Note about accumulated intensities

• In the present implementation, when a single scan matches multiple targets the scan's TIC is added to each matching target's AccumulatedTIC. In other words, the same ion intensity can be "double-counted" (or counted multiple times) across targets. All such cases are listed in the <raw>.<csv-basename>.duplicated_scans.tsv report so you can find and inspect duplicated assignments.
• Because countIons.cs only uses the precursor m/z parsed from the collected scan title (and an absolute mass tolerance of 0.0001), it cannot reliably discriminate different peptide sequences that share the same monoisotopic mass within that tolerance when their retention-time windows overlap.

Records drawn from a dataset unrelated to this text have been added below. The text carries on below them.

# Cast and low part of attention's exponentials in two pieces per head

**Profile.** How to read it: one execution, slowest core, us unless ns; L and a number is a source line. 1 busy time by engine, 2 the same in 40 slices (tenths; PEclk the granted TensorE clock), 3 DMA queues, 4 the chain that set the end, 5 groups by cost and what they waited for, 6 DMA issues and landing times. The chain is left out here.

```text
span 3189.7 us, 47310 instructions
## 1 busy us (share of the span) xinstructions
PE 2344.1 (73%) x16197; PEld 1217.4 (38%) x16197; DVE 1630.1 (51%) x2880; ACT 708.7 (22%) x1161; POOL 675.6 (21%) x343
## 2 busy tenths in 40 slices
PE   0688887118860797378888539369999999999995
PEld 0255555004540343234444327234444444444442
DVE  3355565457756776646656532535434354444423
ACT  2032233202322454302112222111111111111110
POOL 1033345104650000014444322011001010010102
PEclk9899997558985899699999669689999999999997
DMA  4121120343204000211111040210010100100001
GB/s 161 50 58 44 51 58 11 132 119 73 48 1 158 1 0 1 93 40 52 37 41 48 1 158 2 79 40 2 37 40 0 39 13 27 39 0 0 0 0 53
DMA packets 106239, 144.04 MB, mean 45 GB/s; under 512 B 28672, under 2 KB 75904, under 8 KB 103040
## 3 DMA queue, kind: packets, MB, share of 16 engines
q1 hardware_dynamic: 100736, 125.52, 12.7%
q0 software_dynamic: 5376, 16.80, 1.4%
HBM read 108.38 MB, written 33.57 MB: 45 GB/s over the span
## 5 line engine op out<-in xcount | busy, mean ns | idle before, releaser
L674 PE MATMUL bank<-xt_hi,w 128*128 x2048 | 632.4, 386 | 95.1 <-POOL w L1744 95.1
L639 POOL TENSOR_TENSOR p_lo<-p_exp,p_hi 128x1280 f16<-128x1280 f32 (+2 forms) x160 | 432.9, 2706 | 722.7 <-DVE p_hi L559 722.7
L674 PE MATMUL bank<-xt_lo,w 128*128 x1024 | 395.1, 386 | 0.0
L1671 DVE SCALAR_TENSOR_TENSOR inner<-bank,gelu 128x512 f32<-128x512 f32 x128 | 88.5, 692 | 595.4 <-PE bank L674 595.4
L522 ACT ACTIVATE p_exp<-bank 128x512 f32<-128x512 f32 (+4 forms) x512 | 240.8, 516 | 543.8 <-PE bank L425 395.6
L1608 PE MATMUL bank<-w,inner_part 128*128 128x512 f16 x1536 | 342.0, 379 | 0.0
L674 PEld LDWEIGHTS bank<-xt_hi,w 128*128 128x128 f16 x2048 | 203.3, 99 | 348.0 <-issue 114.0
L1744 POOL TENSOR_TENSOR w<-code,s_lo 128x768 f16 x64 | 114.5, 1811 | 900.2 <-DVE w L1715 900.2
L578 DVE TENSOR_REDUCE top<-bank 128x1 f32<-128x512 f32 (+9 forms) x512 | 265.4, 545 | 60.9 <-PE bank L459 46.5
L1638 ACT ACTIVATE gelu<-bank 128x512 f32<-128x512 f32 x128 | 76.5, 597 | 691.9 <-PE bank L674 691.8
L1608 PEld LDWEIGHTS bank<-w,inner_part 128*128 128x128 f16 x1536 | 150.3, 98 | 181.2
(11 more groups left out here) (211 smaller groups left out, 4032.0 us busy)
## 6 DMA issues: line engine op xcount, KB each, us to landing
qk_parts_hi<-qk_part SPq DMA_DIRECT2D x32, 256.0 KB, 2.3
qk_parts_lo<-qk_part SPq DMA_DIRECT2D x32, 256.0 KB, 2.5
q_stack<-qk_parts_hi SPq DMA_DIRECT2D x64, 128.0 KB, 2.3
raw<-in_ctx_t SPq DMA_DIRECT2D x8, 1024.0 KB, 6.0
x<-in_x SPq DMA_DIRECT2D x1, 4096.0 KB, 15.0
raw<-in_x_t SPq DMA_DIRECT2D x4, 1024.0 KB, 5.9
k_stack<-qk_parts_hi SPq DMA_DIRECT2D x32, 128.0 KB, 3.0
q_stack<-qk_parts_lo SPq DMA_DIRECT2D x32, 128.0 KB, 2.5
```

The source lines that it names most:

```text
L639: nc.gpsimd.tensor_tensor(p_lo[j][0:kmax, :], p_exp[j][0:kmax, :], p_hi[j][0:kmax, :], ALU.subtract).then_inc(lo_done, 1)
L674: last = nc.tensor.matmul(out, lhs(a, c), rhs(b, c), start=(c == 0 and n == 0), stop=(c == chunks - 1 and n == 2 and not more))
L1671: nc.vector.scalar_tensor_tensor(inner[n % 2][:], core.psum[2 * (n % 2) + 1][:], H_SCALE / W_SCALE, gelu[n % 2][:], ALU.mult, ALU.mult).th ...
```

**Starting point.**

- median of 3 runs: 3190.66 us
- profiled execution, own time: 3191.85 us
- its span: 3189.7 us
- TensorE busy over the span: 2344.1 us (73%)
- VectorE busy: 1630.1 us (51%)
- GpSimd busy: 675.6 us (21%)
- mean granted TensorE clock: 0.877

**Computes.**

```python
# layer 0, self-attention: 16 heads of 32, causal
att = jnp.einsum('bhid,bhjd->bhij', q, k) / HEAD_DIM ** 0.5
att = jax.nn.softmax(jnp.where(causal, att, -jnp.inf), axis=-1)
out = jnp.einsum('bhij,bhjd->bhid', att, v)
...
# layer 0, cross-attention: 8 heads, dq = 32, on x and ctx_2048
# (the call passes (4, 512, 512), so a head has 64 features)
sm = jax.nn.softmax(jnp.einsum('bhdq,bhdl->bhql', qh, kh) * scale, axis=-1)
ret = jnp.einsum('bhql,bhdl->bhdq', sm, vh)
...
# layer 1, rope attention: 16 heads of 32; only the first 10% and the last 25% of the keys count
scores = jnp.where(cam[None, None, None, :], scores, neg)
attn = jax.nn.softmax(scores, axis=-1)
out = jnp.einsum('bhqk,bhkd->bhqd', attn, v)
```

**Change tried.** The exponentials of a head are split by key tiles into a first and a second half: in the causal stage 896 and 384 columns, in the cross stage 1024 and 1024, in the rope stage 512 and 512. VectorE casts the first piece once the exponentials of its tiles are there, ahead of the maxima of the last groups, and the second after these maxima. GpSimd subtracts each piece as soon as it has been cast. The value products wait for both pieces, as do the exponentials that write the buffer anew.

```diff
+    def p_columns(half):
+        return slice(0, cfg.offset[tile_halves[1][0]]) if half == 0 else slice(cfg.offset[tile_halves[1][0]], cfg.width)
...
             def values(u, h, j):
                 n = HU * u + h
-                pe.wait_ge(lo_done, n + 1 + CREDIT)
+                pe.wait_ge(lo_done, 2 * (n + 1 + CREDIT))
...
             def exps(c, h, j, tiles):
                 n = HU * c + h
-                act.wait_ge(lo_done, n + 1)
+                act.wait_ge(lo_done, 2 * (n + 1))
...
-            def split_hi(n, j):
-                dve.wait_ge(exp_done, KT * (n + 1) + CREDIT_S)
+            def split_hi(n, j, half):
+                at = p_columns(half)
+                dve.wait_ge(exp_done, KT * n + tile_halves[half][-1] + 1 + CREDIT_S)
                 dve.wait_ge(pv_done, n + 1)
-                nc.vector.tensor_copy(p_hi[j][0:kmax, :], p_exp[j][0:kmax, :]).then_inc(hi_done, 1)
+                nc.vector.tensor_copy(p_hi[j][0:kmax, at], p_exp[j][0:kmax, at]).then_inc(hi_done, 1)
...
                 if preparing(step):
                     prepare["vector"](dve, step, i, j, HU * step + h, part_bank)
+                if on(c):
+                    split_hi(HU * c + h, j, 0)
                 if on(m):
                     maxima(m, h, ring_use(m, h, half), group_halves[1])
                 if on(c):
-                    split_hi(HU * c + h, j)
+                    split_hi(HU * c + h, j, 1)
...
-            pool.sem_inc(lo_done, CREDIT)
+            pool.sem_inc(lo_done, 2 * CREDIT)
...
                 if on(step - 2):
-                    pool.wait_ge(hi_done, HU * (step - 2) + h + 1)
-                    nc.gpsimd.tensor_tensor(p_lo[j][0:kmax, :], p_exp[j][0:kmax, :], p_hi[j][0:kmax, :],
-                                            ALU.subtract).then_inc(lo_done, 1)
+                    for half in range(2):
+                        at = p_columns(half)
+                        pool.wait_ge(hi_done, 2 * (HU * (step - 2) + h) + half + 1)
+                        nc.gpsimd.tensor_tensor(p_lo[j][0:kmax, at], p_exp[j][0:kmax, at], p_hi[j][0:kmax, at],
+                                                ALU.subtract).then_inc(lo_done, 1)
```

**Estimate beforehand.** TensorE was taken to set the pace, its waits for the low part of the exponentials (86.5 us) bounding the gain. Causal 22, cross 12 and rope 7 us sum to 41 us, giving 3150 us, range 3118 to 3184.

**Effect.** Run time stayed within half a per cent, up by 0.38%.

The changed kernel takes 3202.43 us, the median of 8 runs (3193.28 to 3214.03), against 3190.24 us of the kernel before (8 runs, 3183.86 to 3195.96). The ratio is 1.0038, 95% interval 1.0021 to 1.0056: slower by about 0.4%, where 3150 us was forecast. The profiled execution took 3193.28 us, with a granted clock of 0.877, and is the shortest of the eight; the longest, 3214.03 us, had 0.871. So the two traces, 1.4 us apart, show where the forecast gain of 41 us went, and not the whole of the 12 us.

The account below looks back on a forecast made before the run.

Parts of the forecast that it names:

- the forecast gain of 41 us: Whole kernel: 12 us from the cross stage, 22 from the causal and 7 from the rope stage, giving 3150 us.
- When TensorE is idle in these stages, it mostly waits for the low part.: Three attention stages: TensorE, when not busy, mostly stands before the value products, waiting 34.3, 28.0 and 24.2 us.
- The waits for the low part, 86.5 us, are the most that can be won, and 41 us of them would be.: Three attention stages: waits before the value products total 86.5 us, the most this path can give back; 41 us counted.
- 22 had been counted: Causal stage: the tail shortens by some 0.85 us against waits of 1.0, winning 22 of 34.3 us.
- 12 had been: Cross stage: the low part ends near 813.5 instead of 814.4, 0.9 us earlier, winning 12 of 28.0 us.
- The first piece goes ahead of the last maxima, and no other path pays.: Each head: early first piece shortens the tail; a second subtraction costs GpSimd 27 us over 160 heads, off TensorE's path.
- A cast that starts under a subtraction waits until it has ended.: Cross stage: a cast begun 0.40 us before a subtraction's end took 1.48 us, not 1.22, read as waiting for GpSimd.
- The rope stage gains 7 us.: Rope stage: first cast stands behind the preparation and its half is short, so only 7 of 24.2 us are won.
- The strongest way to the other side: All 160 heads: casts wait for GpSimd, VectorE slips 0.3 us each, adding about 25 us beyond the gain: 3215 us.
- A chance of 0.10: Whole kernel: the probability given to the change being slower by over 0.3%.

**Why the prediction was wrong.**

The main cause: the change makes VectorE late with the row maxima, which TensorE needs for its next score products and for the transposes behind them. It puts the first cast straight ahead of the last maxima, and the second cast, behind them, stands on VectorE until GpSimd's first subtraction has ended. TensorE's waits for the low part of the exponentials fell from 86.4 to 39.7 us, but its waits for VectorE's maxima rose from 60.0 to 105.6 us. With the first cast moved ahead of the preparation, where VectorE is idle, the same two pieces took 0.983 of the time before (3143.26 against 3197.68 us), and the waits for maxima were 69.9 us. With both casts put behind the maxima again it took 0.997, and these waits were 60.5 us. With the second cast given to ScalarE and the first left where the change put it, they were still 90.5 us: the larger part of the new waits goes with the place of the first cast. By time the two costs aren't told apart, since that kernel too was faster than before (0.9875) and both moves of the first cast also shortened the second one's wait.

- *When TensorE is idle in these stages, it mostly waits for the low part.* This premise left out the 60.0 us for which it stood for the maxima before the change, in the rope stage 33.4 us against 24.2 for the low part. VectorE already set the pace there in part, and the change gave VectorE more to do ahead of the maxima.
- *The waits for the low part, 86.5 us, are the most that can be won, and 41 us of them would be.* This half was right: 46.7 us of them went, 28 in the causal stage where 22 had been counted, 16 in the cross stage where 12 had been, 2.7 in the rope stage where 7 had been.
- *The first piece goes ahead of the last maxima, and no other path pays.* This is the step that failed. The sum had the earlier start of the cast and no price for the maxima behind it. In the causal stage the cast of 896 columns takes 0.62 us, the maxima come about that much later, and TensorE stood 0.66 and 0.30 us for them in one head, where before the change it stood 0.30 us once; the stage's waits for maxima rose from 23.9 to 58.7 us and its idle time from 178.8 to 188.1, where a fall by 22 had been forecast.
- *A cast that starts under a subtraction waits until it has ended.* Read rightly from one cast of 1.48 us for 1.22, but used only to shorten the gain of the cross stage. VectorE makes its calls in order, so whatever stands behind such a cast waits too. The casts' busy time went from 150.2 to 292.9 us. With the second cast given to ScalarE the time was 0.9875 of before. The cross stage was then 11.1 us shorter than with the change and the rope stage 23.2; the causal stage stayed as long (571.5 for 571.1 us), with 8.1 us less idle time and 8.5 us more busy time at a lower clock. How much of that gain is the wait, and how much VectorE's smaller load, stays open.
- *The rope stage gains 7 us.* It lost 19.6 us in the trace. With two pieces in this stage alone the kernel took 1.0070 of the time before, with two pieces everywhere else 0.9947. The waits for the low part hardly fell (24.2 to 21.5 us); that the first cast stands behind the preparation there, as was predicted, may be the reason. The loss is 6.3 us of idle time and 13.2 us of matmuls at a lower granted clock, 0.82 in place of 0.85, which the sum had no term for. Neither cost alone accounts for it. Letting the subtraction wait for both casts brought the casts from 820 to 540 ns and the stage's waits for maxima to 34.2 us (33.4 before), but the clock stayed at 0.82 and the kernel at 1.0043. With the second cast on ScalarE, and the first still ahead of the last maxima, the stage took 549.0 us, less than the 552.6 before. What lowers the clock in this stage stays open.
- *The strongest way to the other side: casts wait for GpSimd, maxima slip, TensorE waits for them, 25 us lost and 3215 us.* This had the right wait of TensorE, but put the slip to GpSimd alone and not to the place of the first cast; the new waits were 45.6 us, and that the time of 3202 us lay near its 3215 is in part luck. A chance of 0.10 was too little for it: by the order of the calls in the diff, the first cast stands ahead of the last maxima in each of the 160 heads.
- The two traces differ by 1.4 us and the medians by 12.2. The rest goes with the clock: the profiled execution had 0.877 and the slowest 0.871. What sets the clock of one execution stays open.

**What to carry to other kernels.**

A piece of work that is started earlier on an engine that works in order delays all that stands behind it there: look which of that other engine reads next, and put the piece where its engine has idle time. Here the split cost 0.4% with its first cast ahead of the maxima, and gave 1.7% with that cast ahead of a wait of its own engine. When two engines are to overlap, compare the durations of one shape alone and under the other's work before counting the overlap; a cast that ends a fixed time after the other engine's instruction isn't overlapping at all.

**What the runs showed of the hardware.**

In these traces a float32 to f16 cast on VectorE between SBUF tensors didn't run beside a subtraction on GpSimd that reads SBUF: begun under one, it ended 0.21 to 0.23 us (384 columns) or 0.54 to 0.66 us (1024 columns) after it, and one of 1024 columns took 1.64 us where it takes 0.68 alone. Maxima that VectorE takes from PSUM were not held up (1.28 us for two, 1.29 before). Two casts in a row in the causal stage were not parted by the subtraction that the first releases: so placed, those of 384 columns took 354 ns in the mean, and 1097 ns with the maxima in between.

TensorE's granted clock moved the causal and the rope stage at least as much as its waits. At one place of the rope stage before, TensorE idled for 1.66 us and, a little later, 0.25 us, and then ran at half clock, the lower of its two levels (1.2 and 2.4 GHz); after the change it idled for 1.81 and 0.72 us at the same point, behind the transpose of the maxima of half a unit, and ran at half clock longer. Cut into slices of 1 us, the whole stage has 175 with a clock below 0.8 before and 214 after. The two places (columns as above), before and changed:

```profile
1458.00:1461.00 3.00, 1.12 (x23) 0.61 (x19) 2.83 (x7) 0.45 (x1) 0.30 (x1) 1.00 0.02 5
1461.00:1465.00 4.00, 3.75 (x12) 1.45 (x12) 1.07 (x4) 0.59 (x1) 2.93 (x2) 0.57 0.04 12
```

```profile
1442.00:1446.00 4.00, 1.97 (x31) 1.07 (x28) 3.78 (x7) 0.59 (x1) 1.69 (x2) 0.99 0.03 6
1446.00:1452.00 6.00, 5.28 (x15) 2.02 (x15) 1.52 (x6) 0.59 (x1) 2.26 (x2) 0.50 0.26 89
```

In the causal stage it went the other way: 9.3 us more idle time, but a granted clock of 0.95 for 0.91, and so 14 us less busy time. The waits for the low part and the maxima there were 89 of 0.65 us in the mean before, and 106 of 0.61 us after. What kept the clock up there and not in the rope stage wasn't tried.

For example, two peptides with identical or near-identical monoisotopic mass (e.g., "LSLAQEDLISNR" vs "GSLLLGGLDAEASR" in a hypothetical case) will both be counted for the same scan if the scan's RT falls inside both targets' Start/End windows. If you need sequence-level disambiguation you should use additional information (e.g., MS2 fragment matching, narrower mass/time tolerances, or peptide-specific markers) rather than title-only m/z matching.

Outputs

• Accumulation CSV: <raw>.<csv-basename> — contains the original target CSV fields plus AccumulatedTIC,MatchedCount,MatchedMasses,MatchedTimes. MatchedMasses lists the per-scan identifiers (scan numbers) joined by semicolons.
• Duplicates report: <raw>.<csv-basename>.duplicated_scans.tsv — scans matched to more than one target; includes the full per-scan row and the full target CSV rows for each matching target.
• Unmatched report: <raw>.<csv-basename>.unmatched_scans.tsv — per-scan rows with no matching target.
• A concise match summary is printed to the console (counts and report paths).

Future work

• A natural next step is to actually inspect MS2 fragment spectra (fragment ion matching) to disambiguate peptides that share precursor m/z. Implementing fragment-based matching would allow sequence-level confirmation (for example by matching theoretical fragment ions or using a lightweight search engine) and avoid counting ambiguous precursors based on title-only m/z. This is planned as a future enhancement.